╭─ SOURCE MATERIAL
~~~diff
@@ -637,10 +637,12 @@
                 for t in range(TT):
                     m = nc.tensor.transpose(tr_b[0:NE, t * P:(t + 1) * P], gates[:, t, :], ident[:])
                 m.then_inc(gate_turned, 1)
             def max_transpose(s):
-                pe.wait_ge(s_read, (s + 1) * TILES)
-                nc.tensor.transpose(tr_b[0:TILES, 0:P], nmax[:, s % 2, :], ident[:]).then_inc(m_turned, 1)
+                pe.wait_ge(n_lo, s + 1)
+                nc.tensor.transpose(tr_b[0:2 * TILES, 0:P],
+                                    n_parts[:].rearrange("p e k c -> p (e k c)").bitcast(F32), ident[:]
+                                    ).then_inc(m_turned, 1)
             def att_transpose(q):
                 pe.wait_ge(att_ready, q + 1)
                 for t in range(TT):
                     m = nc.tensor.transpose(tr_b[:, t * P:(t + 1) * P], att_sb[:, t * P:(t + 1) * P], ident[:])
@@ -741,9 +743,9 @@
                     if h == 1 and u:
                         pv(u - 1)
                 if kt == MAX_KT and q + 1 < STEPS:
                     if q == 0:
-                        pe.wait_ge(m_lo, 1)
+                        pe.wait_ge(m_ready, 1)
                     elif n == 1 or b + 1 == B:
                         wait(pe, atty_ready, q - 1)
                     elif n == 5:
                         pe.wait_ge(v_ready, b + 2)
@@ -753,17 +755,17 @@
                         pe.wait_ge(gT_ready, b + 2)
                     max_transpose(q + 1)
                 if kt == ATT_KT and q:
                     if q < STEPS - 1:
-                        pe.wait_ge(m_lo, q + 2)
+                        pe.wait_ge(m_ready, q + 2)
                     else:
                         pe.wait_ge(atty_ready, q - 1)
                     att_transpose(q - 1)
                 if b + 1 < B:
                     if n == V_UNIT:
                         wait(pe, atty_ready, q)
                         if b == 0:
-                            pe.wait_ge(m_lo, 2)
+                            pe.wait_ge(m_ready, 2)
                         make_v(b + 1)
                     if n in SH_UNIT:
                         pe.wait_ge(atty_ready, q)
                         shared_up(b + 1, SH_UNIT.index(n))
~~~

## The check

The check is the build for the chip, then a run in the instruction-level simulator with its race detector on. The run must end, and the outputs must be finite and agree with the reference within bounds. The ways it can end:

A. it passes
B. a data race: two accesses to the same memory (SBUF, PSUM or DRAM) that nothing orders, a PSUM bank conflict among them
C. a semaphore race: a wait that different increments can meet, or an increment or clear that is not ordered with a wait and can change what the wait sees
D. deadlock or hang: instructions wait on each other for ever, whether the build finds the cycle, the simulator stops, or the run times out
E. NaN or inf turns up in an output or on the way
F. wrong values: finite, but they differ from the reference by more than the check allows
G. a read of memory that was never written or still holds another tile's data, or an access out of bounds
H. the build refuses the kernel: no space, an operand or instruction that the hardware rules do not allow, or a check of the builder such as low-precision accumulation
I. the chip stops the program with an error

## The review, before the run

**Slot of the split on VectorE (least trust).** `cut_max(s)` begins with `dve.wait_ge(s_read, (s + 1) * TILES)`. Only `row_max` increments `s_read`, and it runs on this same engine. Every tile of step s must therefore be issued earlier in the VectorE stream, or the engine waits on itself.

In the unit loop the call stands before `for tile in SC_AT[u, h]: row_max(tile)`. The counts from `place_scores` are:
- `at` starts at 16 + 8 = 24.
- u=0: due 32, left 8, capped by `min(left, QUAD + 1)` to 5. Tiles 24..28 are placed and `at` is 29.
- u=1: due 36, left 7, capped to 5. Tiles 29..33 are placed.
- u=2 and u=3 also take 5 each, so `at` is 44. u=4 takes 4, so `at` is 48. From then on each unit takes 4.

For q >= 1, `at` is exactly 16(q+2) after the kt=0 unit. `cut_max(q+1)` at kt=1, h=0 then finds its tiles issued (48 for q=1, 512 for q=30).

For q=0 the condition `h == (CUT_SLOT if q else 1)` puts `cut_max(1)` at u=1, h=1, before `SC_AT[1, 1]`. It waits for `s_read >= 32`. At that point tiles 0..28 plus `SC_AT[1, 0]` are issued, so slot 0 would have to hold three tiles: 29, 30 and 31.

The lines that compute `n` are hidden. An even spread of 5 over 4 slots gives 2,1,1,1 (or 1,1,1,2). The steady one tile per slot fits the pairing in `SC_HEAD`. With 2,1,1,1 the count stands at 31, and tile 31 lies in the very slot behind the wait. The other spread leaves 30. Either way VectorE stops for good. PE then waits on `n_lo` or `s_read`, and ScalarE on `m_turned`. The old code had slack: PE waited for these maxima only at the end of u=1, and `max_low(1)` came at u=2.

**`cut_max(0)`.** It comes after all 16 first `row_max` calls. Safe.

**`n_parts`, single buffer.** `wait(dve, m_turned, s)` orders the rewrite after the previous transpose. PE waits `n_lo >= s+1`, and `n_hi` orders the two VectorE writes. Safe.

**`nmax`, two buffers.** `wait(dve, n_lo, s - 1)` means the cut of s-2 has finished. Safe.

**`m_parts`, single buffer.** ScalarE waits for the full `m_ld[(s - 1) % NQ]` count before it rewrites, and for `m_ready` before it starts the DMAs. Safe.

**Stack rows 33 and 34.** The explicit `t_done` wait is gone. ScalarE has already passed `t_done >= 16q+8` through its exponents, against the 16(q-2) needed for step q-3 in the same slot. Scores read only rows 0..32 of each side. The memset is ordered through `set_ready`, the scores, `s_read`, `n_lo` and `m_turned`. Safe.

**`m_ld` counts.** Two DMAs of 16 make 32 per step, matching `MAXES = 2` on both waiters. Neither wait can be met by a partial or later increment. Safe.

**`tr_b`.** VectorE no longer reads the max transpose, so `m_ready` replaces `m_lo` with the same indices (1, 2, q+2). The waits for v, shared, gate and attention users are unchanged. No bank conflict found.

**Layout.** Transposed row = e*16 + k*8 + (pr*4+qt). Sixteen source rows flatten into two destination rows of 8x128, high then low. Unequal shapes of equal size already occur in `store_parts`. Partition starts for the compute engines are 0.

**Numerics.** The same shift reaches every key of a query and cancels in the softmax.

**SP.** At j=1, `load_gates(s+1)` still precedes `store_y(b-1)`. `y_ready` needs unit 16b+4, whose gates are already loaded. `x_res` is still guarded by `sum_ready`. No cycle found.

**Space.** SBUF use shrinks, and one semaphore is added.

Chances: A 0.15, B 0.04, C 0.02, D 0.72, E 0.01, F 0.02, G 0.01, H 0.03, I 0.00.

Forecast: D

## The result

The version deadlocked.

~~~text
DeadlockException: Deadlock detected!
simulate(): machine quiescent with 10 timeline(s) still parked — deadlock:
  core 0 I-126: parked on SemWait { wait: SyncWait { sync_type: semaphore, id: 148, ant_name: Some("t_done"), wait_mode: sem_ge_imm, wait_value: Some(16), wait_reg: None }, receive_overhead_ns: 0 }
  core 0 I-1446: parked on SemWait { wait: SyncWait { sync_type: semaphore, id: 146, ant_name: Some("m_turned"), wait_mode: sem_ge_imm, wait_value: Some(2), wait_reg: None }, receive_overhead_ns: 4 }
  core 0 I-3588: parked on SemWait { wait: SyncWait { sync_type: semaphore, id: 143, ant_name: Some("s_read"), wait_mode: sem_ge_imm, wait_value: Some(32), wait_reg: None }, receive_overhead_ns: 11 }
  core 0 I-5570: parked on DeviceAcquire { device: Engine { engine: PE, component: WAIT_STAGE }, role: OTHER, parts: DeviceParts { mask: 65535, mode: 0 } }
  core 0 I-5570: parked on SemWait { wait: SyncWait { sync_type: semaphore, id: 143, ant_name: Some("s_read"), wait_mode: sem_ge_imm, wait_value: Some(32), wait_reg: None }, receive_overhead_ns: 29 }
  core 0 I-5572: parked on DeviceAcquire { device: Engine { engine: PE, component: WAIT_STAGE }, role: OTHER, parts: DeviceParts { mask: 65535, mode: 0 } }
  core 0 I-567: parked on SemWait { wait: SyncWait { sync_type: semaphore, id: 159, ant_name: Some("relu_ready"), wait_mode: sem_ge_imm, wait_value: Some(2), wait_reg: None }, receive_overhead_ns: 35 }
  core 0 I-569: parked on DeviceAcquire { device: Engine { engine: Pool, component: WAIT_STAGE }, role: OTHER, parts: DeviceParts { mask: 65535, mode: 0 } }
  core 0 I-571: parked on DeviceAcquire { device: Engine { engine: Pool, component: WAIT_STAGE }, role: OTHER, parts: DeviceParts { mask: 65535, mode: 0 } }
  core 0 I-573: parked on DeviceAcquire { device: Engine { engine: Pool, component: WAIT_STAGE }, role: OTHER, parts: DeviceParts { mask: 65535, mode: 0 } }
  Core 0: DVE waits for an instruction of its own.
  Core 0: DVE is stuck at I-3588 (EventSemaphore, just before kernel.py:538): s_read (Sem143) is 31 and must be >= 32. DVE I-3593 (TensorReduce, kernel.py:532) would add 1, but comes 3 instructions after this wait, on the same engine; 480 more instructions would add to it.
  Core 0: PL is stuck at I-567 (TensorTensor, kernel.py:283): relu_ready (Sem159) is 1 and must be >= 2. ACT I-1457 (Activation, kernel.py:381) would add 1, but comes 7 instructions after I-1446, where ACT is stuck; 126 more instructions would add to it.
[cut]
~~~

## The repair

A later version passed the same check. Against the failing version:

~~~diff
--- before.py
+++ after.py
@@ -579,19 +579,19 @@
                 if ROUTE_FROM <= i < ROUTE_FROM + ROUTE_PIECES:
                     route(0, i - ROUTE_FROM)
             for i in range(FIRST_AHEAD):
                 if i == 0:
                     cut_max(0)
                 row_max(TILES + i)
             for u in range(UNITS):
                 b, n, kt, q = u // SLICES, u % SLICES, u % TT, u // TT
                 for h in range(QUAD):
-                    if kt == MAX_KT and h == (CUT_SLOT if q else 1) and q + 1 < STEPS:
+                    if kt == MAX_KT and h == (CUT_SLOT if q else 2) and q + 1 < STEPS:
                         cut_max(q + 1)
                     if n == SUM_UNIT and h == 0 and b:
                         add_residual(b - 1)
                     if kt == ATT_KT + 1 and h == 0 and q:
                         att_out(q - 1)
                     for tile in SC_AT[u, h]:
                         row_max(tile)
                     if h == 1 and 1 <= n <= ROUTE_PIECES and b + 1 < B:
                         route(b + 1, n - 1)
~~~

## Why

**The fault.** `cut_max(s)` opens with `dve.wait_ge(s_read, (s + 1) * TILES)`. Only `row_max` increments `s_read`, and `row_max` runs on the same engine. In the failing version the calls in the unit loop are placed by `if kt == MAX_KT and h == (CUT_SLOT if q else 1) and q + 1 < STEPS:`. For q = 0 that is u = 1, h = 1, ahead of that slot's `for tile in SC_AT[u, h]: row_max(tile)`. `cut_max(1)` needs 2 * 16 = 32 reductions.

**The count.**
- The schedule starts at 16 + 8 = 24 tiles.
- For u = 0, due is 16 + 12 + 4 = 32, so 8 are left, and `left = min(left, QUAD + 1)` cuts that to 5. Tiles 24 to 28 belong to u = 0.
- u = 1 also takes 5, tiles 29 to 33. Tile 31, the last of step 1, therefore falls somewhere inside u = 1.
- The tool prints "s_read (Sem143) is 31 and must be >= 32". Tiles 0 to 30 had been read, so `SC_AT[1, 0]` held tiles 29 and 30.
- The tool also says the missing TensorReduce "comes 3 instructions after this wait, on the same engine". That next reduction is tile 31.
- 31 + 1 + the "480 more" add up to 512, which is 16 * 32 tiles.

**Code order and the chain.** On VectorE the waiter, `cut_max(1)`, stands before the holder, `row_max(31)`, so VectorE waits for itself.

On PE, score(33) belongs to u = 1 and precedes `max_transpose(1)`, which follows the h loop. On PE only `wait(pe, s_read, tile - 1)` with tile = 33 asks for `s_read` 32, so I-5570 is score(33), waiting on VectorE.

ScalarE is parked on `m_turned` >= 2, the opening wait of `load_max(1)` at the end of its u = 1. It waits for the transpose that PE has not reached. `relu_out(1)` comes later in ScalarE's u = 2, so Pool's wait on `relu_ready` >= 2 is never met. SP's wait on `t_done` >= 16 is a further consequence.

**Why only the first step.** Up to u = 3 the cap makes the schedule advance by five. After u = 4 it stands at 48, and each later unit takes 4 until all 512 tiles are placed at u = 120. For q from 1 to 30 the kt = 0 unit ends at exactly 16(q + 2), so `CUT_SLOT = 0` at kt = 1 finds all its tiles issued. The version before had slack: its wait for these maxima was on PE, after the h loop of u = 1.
╰─
[WHAT TO DO] Look for the string "stuck" in the data above and return every line that has it.

[EXERCISE SOLUTION]
  Core 0: DVE is stuck at I-3588 (EventSemaphore, just before kernel.py:538): s_read (Sem143) is 31 and must be >= 32. DVE I-3593 (TensorReduce, kernel.py:532) would add 1, but comes 3 instructions after this wait, on the same engine; 480 more instructions would add to it.
  Core 0: PL is stuck at I-567 (TensorTensor, kernel.py:283): relu_ready (Sem159) is 1 and must be >= 2. ACT I-1457 (Activation, kernel.py:381) would add 1, but comes 7 instructions after I-1446, where ACT is stuck; 126 more instructions would add to it.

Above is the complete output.